束姉(たばねー)さん、いったいどんだけの長さのトンネル掘ったのさ!?

 いつまで続くんだよ、この比喩表現じゃない土砂降りは!』

『え? 10kmはいってないよ。海の底を通ったから少し遠回りになったけどね。それに通った穴にある程度土砂を捨ててきたから、このアリーナが埋まることはないよ。

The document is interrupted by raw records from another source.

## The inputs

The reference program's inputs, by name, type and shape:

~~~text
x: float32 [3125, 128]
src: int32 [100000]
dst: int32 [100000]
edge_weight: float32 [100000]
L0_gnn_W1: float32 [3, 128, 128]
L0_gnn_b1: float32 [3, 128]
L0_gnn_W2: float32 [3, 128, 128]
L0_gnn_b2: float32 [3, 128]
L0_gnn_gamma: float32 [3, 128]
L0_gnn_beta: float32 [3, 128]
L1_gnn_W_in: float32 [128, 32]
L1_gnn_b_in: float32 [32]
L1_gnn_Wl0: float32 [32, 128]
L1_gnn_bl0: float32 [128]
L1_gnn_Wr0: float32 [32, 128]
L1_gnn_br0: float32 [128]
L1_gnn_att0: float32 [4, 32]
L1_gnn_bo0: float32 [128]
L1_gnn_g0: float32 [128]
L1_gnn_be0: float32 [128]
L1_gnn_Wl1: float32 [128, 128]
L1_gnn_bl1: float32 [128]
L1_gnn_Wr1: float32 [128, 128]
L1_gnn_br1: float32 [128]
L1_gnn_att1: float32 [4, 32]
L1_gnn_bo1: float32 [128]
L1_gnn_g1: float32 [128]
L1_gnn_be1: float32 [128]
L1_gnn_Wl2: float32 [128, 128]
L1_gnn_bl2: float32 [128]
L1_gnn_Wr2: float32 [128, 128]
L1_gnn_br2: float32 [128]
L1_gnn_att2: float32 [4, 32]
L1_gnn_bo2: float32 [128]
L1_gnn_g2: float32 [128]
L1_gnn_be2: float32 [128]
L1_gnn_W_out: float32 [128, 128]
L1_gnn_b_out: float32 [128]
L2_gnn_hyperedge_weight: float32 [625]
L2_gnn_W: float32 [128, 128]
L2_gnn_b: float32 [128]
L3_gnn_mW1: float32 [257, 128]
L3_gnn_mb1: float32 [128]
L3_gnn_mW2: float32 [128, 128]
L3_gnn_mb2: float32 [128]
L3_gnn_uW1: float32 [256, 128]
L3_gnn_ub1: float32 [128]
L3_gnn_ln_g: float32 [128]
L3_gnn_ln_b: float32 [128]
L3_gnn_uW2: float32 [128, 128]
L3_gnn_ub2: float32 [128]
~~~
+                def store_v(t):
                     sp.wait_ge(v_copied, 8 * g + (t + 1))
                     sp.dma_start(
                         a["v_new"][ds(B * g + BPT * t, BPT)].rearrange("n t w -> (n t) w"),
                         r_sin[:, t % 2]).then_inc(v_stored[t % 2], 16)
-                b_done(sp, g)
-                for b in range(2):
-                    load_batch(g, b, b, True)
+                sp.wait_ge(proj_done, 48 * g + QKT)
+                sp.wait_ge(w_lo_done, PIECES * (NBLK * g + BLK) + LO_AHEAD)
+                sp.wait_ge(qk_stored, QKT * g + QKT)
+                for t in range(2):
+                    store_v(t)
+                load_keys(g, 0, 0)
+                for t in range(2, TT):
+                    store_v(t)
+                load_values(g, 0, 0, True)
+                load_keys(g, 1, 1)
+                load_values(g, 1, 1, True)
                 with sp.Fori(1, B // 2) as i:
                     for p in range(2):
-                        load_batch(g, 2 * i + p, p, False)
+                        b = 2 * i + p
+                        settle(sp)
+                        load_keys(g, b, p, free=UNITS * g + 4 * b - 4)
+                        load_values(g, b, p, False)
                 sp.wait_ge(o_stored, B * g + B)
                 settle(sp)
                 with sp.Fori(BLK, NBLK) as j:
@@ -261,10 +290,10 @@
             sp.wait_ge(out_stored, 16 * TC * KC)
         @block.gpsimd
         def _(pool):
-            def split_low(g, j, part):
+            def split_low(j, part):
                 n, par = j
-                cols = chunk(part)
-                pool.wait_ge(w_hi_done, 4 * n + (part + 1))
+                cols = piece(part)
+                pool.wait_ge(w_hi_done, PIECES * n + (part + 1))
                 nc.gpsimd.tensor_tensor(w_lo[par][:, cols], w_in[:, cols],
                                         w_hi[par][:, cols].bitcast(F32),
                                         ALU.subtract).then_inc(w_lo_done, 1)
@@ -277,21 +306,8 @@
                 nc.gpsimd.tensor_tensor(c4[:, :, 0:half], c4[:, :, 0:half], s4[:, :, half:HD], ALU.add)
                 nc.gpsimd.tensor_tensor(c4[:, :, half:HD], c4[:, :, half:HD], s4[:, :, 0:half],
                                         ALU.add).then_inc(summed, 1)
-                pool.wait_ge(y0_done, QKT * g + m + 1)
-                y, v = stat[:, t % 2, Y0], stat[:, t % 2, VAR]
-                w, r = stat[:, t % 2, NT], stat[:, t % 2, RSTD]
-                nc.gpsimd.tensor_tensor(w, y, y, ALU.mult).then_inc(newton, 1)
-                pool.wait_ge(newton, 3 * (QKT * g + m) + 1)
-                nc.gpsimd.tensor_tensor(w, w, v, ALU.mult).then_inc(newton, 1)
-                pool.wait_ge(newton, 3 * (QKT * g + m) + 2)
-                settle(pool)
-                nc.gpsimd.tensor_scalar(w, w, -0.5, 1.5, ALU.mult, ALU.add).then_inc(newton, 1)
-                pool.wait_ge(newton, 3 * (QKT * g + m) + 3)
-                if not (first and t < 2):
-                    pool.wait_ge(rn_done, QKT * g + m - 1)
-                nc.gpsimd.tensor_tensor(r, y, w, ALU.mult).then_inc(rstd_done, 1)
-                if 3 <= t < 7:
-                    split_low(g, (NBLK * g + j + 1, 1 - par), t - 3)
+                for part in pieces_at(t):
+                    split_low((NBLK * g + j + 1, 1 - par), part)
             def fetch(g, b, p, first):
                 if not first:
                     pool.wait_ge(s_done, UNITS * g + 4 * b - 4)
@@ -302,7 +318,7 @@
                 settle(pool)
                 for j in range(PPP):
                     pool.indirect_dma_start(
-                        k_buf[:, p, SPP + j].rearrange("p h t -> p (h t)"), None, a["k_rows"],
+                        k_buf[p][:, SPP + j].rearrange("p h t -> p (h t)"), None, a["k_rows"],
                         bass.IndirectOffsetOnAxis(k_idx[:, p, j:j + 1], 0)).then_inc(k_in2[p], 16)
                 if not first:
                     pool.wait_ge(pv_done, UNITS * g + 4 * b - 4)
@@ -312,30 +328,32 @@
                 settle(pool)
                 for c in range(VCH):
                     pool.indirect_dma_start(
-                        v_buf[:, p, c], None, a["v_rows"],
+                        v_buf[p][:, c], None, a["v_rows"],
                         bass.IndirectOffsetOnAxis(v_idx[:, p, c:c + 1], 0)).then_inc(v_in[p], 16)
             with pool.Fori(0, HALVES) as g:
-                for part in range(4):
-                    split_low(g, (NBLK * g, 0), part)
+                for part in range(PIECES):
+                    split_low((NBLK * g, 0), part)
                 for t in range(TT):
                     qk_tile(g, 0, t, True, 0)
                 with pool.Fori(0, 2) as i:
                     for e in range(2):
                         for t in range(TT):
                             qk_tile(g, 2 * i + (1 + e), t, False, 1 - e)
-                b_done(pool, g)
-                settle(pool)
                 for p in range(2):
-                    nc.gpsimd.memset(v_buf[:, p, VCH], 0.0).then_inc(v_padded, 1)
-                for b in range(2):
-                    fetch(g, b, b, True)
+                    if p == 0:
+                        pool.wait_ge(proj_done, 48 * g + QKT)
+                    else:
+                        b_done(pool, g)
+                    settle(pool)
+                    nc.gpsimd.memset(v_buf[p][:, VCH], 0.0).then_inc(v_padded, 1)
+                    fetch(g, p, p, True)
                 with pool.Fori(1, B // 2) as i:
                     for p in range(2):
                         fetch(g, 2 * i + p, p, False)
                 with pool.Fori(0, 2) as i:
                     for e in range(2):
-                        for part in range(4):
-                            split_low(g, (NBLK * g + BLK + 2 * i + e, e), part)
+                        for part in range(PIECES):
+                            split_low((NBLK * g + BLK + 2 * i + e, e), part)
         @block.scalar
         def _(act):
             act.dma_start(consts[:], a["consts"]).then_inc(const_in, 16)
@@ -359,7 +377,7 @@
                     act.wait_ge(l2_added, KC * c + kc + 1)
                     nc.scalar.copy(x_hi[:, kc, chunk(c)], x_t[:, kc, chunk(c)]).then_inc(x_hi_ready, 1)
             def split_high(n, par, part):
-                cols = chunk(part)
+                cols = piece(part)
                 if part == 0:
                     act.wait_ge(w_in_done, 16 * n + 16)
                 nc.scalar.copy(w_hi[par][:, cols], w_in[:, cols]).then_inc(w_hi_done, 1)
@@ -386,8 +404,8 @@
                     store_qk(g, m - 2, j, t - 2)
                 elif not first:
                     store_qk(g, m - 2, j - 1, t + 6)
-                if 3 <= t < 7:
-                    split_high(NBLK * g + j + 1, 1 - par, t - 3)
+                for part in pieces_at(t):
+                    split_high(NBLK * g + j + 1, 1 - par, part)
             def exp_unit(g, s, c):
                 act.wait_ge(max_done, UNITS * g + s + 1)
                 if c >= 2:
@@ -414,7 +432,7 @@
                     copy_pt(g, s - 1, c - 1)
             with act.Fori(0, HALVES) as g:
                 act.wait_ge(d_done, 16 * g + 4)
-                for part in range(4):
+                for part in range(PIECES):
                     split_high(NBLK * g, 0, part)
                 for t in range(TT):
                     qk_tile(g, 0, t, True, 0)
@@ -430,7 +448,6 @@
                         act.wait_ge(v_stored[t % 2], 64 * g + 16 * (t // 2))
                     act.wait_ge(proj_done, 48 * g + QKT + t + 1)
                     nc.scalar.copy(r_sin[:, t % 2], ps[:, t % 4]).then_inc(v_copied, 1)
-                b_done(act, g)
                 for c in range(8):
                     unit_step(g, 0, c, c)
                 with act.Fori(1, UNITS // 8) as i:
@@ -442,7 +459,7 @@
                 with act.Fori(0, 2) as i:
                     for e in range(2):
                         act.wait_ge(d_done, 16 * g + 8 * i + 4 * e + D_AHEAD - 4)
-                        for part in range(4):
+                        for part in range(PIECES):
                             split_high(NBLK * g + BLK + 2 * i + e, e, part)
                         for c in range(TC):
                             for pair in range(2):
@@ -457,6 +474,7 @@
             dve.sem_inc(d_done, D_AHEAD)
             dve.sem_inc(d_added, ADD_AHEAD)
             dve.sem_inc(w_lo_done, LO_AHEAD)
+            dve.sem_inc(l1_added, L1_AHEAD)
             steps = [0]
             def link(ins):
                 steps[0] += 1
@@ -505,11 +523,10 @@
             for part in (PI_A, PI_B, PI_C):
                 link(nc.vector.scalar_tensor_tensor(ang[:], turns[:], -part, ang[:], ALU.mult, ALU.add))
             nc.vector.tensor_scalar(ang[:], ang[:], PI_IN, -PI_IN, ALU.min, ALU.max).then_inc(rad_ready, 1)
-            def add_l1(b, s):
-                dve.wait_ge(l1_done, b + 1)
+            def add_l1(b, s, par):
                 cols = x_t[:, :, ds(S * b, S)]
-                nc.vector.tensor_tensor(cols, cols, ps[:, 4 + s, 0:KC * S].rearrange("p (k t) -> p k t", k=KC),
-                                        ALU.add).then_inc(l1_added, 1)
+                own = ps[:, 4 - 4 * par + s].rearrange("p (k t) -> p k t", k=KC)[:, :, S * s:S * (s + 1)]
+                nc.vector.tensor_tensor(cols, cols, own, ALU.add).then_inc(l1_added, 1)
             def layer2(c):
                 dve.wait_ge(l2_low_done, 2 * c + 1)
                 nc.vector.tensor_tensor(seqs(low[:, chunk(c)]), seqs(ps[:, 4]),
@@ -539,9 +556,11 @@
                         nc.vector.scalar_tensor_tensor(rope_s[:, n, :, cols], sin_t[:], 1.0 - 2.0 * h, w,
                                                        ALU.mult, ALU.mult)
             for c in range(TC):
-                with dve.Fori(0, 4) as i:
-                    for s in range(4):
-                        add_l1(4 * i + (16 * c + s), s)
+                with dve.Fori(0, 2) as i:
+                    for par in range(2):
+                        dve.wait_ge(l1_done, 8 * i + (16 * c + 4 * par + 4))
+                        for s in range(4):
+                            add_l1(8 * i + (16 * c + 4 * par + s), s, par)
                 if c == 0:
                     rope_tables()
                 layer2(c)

 さあ、ゴーレムⅠになってホーク号の拡張領域(バススロット)ほぼ全てをエネルギーパックとして使って放つ一撃、ストナーサン『一夏ァッ、今すぐゴーレムを叩っ斬れ!』……ってなにさ、ちーちゃん?

 せっかくこれから必殺技を放つのに』

『アホか、お前は!?

 そんな一撃を放ったりしたら、このアリーナごと吹っ飛ぶわ!』

 

 

 姉さんのアホーーーっ!

 何て馬鹿なことをしようとしているんだ!

 

 

『チェーンジ、ゴーレムⅠ!』

『おい、せめて真・ゴーレムⅠで放てよ!』

 

 

 ズドドドド、降り続ける土砂から一夏はまだ脱出することが出来ず、ついに合体が完了してしまった。

 

 今度の機体は赤色をしていた。腹部や腕部に白色や、腰部が黄色になってはいるが基本色は赤。

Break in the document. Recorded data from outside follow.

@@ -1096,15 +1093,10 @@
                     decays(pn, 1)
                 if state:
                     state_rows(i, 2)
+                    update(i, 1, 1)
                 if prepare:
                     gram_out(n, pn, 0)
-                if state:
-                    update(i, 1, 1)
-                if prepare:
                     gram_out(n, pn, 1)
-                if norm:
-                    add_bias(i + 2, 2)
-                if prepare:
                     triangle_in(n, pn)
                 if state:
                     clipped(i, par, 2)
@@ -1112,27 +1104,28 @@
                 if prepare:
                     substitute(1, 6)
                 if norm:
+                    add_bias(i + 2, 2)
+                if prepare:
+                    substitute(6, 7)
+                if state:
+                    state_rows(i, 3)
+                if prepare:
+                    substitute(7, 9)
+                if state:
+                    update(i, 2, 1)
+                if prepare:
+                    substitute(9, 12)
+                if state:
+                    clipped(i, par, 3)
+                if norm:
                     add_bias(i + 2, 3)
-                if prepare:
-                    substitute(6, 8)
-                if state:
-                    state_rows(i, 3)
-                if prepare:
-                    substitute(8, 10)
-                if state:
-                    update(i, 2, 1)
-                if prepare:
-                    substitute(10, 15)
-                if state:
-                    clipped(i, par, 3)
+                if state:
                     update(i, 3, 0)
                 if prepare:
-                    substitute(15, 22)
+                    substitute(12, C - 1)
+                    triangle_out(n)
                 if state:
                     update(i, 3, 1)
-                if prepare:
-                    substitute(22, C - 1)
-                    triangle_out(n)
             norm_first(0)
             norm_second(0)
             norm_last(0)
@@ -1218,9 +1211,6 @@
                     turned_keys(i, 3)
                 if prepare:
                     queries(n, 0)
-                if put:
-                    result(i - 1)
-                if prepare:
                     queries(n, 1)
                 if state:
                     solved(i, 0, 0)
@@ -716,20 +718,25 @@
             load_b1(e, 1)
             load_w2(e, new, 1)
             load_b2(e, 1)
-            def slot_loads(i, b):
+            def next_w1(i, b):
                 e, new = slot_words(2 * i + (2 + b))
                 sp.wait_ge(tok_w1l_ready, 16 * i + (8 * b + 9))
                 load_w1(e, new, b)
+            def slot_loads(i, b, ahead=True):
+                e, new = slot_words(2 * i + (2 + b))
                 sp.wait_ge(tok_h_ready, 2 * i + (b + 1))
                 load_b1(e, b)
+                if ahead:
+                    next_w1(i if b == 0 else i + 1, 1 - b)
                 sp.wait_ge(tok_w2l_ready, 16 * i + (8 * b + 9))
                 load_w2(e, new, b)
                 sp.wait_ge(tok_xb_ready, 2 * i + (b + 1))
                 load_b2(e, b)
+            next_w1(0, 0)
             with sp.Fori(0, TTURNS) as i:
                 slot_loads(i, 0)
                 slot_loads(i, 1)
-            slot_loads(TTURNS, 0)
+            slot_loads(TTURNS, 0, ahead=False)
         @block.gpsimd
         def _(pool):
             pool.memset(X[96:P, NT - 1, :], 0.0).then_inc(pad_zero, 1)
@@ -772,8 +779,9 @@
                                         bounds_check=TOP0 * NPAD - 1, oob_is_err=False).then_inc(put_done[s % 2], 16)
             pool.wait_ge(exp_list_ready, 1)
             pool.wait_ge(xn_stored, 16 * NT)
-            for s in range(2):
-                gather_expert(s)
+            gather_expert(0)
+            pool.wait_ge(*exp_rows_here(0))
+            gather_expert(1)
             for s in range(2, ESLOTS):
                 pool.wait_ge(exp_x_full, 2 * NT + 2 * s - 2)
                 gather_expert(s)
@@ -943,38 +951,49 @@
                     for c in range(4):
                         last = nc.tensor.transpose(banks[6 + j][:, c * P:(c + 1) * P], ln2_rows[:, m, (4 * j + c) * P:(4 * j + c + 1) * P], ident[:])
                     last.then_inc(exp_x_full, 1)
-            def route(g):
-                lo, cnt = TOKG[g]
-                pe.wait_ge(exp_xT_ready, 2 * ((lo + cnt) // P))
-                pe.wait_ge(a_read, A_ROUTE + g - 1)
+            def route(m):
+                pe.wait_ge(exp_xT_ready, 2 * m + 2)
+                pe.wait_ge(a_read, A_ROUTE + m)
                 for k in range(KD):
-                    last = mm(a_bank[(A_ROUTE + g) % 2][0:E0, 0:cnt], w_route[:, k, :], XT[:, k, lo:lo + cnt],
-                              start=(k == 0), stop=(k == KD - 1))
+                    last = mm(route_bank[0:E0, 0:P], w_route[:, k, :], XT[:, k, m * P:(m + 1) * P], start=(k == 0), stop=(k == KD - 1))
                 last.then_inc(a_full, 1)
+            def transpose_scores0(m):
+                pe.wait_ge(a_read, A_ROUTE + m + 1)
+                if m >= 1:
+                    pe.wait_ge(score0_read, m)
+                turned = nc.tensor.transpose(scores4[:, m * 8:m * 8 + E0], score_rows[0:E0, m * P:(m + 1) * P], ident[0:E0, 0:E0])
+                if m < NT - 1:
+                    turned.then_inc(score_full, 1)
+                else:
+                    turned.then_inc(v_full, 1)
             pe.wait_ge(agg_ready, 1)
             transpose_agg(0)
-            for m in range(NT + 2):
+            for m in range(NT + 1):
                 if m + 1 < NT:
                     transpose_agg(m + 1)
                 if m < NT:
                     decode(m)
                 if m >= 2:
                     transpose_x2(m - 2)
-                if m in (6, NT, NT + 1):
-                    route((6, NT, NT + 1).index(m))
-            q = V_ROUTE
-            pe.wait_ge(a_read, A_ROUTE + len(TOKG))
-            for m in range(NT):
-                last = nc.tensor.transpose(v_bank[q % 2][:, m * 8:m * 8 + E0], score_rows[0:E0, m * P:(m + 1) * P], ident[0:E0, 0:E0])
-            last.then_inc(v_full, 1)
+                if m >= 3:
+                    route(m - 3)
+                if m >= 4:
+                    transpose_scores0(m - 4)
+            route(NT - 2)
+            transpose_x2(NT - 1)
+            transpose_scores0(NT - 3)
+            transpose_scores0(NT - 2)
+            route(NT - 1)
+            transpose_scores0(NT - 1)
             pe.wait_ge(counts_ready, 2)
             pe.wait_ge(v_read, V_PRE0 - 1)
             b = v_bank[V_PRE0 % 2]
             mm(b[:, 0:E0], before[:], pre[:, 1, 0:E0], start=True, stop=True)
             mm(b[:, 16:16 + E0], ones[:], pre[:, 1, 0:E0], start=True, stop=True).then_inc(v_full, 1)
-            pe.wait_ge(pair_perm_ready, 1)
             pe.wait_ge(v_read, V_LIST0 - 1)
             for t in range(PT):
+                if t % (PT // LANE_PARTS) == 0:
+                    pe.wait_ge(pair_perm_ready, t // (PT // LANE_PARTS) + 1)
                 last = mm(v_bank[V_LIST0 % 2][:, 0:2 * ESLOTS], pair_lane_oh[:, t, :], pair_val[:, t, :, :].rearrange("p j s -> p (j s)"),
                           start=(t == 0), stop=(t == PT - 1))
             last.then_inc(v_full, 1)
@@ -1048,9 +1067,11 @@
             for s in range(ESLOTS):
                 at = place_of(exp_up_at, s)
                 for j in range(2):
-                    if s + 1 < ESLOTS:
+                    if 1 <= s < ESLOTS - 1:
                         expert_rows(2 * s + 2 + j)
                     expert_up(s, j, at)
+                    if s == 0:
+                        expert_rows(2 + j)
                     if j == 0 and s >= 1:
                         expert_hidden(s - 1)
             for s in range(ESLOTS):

 さっきのゴーレムⅡのような細い機体ではなく、太くもなく細くもなくといったところか。両手には斧。前腕部には爪のような刃物もついており、赤いマントを靡かせている。アレがゴーレムⅠか。

 

 あ、電光掲示板の選手名もゴーレムⅡからゴーレムⅠに変わってる。

 無駄に凝ったことをするな、姉さん。

 

 

 そしてゴーレムⅠが右半身を前に出し、胸の辺りで両手を合わせるような構えを取って、両腕にエネルギーを集め始めた。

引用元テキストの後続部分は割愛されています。